Aquí estarás para siempre

Lectores dieron continuidad a un pie narrativo dedicado a las madres, que se publicó en  Facebook de Prensa Libre

Nada le convencía. Todo era tan repetido. Quería darle a su mamá un obsequio tan original como no se había visto. Recordó la canasta de paletas de helado que fabricó en segundo primaria; también la silla mecedora miniatura con pedazos de ganchos de tender ropa, que se desarmó el mismo 10 de mayo que se la entregó. ¿Darle rosas otra vez? Pensando en todo eso estaba cuando pasó por una librería de usados y encontró aquel volumen exquisitamente impreso, con aquel título en letras art decó que le trajo tantas memorias que creía olvidadas...

Después de darle un vistazo al libro, recordó que tenía varias fotografías guardadas de mamá desde que estaba pequeña y pensó en recolectarlas...

También se preguntó: ¿Por qué he de comprar algo para ese día? Si ella es especial toditos los días. Quiso ir con ella lo más pronto, para colmarla de besos y abrazos, y decirle cuánto significaba en su vida. Quiso, pero aquella circunstancia lo detuvo.
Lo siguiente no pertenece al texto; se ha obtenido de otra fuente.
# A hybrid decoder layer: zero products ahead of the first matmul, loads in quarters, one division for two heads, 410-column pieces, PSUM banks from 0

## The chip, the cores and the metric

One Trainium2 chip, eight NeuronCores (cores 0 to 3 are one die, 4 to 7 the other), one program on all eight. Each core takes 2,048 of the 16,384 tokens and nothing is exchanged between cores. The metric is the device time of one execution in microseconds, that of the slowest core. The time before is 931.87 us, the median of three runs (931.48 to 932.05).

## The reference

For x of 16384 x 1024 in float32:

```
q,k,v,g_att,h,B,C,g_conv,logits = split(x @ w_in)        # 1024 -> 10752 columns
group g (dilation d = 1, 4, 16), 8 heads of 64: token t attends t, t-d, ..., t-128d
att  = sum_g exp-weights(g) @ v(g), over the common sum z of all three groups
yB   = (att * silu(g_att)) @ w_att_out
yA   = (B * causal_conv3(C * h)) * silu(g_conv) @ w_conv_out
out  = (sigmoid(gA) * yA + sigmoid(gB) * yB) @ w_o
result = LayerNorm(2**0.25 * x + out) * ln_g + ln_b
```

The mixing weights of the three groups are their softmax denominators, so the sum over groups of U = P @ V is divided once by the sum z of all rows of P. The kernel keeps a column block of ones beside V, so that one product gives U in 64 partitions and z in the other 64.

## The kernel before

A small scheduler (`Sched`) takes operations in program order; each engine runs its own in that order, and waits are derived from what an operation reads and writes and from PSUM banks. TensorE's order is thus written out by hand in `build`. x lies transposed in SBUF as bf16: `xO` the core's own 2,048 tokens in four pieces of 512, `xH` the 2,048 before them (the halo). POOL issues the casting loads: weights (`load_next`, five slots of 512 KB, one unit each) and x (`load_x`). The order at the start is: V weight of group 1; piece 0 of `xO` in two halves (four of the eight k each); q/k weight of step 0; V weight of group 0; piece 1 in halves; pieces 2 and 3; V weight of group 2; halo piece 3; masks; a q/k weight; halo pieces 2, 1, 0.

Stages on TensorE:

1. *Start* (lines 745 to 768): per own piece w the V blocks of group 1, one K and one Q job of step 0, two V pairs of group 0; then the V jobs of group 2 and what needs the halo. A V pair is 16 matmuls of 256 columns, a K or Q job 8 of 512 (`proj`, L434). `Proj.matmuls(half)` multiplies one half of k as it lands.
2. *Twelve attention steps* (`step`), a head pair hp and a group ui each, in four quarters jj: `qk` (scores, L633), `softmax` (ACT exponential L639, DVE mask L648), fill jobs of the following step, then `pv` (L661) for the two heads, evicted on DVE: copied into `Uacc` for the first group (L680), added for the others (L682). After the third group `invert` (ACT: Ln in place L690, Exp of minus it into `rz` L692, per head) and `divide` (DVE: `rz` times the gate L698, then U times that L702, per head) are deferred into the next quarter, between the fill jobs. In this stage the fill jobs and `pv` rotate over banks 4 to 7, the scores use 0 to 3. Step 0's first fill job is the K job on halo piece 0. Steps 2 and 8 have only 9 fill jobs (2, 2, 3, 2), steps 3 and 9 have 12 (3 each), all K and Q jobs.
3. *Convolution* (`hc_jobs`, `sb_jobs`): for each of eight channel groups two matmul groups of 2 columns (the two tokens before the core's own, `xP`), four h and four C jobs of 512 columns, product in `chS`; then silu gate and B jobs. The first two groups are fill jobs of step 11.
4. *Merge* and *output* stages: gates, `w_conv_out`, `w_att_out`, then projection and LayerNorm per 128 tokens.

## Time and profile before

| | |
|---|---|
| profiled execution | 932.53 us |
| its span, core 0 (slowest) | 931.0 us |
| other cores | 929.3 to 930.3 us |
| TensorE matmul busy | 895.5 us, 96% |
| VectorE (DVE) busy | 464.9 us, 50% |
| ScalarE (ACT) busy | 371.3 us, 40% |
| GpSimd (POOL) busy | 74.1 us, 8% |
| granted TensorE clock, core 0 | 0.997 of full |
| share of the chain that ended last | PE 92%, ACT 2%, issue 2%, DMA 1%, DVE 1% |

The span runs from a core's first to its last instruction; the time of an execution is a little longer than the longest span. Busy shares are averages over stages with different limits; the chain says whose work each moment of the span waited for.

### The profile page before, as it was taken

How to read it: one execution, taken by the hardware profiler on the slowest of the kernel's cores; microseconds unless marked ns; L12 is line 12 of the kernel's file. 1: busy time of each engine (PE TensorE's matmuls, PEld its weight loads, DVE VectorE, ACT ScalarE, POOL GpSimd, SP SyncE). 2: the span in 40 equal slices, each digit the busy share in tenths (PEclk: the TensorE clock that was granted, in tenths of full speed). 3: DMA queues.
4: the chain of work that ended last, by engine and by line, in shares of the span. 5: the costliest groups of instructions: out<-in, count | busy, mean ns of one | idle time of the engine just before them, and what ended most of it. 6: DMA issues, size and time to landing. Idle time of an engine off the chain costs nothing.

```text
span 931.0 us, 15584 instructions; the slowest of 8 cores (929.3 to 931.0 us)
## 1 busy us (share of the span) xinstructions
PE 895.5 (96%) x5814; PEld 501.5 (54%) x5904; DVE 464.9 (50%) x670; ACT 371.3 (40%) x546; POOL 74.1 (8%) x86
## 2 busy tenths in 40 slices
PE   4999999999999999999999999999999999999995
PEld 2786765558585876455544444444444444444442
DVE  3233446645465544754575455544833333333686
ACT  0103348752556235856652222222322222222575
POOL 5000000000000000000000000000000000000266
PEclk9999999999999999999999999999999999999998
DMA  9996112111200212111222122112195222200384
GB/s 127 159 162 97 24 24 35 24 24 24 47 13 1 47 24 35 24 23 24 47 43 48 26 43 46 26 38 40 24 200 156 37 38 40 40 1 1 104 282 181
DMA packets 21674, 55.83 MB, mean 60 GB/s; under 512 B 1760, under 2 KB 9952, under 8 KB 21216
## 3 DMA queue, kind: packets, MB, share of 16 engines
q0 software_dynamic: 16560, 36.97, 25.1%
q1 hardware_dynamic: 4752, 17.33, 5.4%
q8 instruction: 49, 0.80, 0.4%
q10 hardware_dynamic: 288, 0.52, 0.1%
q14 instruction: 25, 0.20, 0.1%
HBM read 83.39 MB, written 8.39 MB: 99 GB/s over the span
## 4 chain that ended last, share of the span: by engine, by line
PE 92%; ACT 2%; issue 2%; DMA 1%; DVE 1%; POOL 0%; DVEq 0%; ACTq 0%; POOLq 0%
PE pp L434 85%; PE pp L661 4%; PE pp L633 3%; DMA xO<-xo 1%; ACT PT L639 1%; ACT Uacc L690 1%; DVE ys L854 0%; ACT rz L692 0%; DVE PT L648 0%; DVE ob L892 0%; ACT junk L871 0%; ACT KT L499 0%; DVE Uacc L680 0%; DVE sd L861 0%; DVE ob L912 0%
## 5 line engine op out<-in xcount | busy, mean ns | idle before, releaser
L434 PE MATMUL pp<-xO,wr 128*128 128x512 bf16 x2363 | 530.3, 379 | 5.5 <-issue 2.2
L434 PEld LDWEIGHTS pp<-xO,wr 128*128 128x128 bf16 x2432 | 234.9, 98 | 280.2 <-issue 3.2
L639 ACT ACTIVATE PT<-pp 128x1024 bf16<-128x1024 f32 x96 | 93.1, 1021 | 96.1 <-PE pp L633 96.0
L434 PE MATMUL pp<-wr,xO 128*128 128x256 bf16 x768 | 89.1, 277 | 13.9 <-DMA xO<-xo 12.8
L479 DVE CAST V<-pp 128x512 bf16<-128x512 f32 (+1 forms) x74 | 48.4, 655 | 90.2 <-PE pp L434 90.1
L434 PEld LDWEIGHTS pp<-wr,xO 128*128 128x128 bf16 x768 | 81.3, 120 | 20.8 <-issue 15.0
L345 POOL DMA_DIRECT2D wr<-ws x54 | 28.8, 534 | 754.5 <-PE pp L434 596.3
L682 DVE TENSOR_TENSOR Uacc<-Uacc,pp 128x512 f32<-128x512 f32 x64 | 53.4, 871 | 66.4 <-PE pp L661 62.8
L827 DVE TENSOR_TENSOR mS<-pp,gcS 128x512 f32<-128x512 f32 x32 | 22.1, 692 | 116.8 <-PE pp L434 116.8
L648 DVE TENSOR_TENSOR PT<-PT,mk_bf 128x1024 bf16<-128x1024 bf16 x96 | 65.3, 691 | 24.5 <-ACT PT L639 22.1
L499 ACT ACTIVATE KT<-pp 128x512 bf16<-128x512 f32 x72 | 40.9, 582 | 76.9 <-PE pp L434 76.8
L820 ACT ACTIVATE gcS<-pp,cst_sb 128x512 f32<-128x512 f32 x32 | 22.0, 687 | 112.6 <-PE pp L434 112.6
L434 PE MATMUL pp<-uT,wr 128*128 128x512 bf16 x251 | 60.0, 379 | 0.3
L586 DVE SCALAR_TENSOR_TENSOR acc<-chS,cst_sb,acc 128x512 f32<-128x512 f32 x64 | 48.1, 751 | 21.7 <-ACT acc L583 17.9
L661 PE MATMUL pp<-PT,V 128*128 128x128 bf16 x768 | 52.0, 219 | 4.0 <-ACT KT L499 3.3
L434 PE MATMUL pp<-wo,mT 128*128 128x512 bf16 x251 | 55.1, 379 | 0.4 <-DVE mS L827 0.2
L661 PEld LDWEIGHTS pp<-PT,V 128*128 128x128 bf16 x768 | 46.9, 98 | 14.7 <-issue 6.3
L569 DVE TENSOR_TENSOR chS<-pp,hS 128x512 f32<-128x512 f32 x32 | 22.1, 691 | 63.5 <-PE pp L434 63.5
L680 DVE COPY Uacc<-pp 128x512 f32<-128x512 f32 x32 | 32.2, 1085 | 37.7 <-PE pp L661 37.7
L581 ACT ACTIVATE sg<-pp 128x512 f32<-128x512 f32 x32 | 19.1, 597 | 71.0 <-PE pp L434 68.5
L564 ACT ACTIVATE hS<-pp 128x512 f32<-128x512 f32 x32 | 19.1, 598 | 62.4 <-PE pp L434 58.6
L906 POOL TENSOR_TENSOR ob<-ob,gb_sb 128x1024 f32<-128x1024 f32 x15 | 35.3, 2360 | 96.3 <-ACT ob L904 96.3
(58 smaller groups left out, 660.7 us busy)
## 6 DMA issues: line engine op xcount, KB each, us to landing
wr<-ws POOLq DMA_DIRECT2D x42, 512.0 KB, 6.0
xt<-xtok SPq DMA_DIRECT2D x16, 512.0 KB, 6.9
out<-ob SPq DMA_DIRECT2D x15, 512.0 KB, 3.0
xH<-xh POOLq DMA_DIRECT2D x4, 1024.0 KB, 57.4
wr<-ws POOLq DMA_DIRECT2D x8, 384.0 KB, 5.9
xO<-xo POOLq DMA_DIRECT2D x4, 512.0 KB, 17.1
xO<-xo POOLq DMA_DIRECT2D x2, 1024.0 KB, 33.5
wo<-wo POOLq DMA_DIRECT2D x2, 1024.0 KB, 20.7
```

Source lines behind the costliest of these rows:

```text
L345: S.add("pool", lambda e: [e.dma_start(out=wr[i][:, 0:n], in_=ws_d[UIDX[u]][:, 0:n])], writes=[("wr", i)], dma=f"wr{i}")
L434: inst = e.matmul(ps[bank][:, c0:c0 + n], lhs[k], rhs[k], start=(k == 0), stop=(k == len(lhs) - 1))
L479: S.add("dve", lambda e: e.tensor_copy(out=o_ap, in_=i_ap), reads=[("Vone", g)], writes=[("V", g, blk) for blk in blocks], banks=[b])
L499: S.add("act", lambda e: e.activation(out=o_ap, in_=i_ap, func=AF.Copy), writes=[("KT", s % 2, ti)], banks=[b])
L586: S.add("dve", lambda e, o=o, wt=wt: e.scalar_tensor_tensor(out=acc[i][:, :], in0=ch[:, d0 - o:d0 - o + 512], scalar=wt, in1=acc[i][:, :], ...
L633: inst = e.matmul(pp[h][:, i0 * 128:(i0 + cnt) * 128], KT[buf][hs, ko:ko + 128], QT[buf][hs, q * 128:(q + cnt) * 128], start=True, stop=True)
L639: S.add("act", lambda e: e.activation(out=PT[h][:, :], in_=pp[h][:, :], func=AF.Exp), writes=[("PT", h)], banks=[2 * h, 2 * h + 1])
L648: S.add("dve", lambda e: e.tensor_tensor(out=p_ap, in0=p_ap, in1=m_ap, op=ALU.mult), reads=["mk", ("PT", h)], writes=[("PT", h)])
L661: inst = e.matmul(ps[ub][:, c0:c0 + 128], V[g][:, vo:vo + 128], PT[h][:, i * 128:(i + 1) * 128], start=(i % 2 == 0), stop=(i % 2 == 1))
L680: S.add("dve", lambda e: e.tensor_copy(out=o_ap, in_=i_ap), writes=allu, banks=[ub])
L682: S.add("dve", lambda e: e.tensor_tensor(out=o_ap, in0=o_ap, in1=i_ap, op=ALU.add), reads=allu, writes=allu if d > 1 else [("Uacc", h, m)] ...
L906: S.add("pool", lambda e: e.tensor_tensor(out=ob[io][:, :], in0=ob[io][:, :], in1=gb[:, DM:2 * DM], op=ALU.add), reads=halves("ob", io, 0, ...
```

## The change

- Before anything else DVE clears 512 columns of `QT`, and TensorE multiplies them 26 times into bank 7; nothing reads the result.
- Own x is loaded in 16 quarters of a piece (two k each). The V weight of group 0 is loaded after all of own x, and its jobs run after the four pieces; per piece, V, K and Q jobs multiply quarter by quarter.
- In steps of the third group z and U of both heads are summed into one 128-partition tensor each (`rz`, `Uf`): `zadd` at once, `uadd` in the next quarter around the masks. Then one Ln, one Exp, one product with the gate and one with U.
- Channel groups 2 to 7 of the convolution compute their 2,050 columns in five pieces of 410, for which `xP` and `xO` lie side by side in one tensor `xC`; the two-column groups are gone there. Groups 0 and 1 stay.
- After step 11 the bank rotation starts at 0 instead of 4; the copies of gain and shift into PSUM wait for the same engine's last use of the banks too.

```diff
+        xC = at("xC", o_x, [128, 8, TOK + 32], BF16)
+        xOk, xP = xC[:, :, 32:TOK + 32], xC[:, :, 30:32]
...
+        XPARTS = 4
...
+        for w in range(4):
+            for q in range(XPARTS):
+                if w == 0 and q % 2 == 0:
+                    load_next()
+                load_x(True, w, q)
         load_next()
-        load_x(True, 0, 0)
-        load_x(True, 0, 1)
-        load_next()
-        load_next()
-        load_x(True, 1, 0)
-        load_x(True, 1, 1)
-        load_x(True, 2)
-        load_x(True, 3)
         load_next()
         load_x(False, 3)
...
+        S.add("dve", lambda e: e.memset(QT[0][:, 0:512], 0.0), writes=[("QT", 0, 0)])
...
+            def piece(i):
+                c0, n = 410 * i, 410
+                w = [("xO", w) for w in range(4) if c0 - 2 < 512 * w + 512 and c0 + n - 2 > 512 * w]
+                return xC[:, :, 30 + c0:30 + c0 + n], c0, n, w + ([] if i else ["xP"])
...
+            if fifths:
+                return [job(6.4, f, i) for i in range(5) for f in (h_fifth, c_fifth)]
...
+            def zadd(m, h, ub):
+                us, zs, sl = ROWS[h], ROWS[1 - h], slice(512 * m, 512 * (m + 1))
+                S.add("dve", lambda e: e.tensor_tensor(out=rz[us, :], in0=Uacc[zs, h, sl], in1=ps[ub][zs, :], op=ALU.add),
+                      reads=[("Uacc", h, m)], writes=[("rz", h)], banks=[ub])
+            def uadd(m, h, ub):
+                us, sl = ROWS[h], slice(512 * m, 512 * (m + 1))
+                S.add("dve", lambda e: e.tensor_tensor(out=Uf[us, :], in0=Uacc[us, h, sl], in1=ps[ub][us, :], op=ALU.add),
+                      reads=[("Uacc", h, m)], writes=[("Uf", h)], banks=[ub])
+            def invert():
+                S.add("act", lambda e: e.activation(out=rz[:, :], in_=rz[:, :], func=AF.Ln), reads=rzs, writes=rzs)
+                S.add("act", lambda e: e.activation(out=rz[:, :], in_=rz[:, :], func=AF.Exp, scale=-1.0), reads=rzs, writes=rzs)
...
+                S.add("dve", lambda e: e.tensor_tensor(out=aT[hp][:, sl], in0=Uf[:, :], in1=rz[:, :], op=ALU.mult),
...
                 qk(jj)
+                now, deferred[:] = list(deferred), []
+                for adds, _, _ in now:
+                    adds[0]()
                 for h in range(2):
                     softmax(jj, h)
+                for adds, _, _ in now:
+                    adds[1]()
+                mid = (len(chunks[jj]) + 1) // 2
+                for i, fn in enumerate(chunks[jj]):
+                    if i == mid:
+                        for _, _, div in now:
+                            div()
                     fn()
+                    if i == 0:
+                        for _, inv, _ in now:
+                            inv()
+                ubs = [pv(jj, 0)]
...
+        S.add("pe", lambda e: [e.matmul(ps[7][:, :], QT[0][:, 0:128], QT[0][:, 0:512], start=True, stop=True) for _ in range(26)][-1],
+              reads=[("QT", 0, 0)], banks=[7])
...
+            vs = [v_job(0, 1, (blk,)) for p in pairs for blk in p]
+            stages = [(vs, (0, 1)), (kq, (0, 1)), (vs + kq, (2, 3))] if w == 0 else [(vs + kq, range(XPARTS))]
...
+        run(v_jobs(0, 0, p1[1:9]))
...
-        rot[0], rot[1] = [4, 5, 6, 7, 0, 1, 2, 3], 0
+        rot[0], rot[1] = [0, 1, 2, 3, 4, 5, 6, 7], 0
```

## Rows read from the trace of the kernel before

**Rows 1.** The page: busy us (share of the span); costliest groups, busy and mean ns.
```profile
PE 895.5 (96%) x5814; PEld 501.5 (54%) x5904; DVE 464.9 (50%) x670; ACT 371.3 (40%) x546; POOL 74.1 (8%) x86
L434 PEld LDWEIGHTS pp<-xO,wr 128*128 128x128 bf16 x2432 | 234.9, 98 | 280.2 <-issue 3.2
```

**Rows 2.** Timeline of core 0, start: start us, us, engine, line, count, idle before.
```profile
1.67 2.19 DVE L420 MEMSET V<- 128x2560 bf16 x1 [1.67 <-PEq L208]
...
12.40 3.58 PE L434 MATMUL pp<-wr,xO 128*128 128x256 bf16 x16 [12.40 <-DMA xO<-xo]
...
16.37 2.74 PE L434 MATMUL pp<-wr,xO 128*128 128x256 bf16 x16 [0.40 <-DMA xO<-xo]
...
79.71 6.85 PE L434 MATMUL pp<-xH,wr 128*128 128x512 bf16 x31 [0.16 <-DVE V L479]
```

Con decisión enfiló hacia la entrada de aquella librería y comenzó a buscar al encargado, quien en ese justo momento se encontraba ocupado con algunos clientes que, al parecer, más querían un curso intensivo de literatura griega. Era notorio que el responsable se empezaba a sentir fastidiado.

Mientras esto sucedía, nuestro personaje giró sobre su talón derecho y se acercó al estante en donde se encontraba el libro, ese que tantos recuerdos le traía. Lo tomó entre sus manos y acarició las letras resaltadas de la portada... no se atrevió a abrirlo, solo acertó a aspirar el olor a papel curtido por los años vividos y de inmediato se remontó a la época aquella. Tendría no más de 6 años cuando entró en contacto con este libro y con aquellas fantasiosas historias.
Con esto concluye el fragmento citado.